IANAD but I believe that Valtoren has the least side effects, but in general since they're all NSAIDs they have been tested for long-term analgesic use, so they're relatively safe and quite inexpensive.

cake-rusk•6mo ago
NSAIDs can kill your kidneys.
epcoa•6mo ago
And your stomach lining. Even better if you’re already on a DOAC for Afib.
jamiek88•6mo ago
NSAIDs absolutely aren’t for long term use.
quantumwoke•6mo ago
What's with the kneejerk takedown?

a) Yes, it's more common in older people. A lot of old people end up in hospital

b) 30% fewer deaths and hospital admissions is a good thing in my book

c) The more common form according to my wife

epcoa•6mo ago
> The more common form according to my wife

Not sure what relevance the source has here, but it’s not correct. Primary (AL) is the most common in the developed world and secondary (AA) elsewhere. There are some foci of ATTR but it is by far not the most common.

quantumwoke•6mo ago
I should have mentioned my wife is a physician, apologies. The true prevalence of ATTR is not known since it's only been investigated for recently as described in the article. If you look up recent data you'll see a big difference.
philwelch•6mo ago
“Fewer deaths” is a meaningless concept. Every human being inevitably dies. If you prevent someone from dying today, you have only delayed the inevitable. In some cases this is extremely valuable; if you save a newborn baby, that baby could live eighty more years. If you save a 77 year old, they will not live eighty more years. And if you repeatedly save elderly people from natural conditions that could easily kill them, their quality of life gets worse and worse over time as their bodies wear out and decay and the side effects of these interventions build up. Which is why the vast majority of doctors have DNR’s.
lokrian•6mo ago
While this is logical, the more diseases of old age we cure the longer and better the quality of life the elderly get, and treating amyloidosis is one small step towards that.
philwelch•6mo ago
It depends; for instance there are a lot of cancer treatments that effectively replace a quicker and potentially comfortable death with a prolonged period of suffering. And my argument isn’t that these treatments are universally worthless, but that it’s perfectly fair to observe that their benefits are marginal at best.
jaybrendansmith•6mo ago
It's all incremental statistical improvements, and that's a good thing. We used to live to 35 on average, now we live to 75 on average. That's amazing. It was done not by solving any one illness, but by solving them all in aggregate.
philwelch•6mo ago
When the life expectancy was 35, nobody was dying of old age at 35. There were still septuagenarians.

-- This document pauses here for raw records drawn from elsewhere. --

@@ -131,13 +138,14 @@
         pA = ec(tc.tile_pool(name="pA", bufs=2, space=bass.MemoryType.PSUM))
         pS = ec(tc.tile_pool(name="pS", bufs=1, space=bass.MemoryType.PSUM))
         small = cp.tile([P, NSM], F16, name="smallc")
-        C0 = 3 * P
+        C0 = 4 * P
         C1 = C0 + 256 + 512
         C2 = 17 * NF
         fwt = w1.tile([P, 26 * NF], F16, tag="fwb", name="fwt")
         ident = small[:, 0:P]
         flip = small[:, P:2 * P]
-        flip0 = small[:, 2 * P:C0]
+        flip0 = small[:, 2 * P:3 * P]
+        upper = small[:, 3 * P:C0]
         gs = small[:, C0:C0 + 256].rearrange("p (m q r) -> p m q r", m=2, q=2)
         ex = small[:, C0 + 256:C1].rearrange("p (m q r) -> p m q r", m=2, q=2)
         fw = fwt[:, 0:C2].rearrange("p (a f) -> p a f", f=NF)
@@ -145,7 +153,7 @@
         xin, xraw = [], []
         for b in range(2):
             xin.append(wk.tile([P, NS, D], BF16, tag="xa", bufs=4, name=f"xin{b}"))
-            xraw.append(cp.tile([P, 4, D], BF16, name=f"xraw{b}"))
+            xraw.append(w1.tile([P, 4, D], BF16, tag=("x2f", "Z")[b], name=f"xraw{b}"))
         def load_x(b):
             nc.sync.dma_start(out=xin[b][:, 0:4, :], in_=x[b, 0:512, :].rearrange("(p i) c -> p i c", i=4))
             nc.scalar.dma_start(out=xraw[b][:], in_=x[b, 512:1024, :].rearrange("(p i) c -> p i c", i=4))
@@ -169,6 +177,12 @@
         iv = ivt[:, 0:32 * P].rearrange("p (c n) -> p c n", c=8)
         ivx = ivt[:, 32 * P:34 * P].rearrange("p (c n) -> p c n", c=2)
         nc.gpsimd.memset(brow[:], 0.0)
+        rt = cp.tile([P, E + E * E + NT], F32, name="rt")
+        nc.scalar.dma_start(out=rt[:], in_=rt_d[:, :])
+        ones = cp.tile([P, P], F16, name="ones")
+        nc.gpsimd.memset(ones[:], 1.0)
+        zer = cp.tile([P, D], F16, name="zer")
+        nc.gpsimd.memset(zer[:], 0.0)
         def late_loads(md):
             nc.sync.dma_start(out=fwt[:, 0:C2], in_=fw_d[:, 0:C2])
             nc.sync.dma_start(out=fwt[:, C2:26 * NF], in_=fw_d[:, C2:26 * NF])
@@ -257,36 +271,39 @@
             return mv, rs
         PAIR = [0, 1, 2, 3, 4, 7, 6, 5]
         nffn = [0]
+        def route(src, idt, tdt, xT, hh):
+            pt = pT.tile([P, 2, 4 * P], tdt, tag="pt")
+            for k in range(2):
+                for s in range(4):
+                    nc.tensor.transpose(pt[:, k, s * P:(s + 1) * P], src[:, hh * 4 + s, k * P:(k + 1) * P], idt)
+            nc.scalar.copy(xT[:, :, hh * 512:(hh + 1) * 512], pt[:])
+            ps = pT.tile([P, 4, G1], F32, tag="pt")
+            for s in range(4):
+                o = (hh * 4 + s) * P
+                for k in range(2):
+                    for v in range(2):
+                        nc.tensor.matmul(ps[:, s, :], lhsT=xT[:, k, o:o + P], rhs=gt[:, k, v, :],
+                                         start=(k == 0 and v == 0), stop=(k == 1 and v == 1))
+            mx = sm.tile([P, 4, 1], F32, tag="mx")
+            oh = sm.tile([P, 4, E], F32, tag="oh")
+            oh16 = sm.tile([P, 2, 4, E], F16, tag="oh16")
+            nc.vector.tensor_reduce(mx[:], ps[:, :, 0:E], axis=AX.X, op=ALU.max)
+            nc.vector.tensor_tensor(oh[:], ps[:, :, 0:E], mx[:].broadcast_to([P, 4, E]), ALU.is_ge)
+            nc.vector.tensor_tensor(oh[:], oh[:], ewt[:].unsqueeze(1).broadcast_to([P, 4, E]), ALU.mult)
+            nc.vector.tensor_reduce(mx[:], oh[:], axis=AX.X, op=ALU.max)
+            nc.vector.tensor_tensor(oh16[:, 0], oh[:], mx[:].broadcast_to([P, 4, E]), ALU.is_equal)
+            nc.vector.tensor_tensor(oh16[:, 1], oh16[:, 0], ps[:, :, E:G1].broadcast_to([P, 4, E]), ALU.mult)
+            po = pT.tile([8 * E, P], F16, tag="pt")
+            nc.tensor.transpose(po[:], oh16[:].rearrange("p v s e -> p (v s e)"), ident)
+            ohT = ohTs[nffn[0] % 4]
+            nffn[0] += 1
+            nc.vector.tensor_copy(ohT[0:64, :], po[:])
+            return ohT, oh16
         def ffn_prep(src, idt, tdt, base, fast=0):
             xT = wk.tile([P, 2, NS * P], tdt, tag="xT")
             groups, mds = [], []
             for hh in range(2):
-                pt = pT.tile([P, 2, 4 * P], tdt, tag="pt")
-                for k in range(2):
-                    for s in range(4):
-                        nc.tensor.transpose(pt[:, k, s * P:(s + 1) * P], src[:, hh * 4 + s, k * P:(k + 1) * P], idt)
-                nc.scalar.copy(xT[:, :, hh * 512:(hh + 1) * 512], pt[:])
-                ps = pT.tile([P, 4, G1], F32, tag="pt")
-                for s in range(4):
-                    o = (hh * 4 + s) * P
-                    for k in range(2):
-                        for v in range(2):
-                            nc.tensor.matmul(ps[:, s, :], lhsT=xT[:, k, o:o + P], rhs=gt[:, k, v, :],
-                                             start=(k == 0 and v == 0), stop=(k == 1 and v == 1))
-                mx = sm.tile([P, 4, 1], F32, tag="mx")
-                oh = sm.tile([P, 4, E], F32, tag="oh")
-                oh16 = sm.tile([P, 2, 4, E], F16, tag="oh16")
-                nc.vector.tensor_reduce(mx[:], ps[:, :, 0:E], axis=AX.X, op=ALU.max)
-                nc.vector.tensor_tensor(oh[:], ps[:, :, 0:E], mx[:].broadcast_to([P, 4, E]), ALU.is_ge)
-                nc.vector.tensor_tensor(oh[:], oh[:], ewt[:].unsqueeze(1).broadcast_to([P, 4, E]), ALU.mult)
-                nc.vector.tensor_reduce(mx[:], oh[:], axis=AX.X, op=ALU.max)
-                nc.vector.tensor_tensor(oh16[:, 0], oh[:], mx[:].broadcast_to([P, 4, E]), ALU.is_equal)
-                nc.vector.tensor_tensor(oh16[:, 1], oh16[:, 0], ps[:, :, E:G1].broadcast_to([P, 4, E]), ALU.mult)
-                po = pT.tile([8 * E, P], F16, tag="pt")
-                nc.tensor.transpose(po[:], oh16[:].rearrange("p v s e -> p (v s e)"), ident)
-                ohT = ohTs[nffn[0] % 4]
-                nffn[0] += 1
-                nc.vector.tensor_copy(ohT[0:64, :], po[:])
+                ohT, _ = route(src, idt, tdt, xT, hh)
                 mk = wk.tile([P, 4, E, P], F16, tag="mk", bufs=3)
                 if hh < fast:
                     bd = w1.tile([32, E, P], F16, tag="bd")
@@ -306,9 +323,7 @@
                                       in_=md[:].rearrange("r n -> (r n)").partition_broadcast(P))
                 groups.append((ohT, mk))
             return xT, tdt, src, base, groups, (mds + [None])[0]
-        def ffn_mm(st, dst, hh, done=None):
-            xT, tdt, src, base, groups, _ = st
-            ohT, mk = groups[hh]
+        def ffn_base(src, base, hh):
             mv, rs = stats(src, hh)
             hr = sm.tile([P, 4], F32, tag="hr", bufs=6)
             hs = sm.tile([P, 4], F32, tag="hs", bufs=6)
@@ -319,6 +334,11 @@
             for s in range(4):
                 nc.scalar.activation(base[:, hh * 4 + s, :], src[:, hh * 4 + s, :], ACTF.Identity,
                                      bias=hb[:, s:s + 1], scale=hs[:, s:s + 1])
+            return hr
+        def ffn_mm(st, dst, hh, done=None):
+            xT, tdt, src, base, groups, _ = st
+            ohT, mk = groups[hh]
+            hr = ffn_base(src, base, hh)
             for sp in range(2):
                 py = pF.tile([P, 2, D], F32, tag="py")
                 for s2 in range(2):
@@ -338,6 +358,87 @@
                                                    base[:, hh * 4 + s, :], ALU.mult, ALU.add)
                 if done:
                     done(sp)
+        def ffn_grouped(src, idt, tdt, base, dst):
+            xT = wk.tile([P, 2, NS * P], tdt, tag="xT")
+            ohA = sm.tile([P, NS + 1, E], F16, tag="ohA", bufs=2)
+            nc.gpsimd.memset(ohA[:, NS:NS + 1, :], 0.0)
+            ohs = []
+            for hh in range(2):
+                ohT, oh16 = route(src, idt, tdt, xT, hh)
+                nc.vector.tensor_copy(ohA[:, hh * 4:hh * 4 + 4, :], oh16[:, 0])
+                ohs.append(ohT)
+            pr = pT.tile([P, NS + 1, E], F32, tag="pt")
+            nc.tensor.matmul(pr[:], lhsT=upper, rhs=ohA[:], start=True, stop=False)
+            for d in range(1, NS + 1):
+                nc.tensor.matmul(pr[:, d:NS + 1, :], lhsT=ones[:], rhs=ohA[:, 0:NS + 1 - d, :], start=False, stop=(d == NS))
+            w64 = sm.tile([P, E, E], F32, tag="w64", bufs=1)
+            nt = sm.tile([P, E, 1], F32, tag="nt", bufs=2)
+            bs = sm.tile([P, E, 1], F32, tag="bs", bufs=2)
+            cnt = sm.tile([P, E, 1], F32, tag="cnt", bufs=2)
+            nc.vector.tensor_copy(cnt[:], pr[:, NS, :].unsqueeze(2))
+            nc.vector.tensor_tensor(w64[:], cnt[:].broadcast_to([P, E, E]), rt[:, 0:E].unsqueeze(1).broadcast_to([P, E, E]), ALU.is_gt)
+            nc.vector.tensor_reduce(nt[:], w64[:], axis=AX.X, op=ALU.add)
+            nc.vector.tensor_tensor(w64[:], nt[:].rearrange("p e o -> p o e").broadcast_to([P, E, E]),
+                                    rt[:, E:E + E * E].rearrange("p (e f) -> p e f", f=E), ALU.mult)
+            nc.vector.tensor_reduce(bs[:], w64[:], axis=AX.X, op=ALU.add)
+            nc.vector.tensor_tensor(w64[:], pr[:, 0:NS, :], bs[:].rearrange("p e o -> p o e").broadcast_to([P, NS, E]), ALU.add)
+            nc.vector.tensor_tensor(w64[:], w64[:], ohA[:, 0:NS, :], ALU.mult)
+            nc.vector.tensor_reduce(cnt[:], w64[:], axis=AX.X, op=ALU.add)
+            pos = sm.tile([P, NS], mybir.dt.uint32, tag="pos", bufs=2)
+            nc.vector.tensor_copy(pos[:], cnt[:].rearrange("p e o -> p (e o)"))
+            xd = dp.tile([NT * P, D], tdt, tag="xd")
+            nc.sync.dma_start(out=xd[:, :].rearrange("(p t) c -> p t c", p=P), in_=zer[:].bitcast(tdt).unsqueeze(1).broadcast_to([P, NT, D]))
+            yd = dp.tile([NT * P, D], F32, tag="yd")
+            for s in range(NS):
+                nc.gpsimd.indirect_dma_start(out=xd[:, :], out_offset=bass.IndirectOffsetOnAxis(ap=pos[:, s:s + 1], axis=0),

To provide an intentionally simplified example, a population where half of the people die of old age at 70 and the other half die in childbirth at age 0 has a life expectancy of 35. Even adding ten years to the life of every adult in that population only improves life expectancy by five years. Reducing infant mortality was a much better investment, though (fortunately!) we’ve been so successful at it that we may be at a point of diminishing returns.
jaybrendansmith•6mo ago
All correct points that do not impact the core of the argument. It is all of it, in aggregate, that improves life expectancy. If you read literature, people who were older than 40 or 50 were 'wise old men', and 80 was a rare Methuselah, who was described as 100s of years old. Thanks to statins, and various cancer treatments, and stints, and blood thinners, and many other remedies, living to 80 is not rare, and most people who live beyond it can best be described as people who listen to their doctor and take their meds on time.
philwelch•6mo ago
Even in today’s tech industry, people who are older than 40 or 50 are considered wise old men when they can get hired at all. But yes, we have extended adult lifespans, just not by 40 years which is the naive assumption many people make from the observation that life expectancy used to be 35. Also, I would expect that most of the extension in adult lifespan has less to do with old people having better medication than with broad declines in smoking and alcohol consumption. How long into your eighties and beyond you will live is largely determined by lifestyle decisions made in your teens, twenties, and thirties (though it is never too late to quit smoking!)
snvzz•6mo ago
>They are incredibly expensive, costing $250,000 to $500,000 per year.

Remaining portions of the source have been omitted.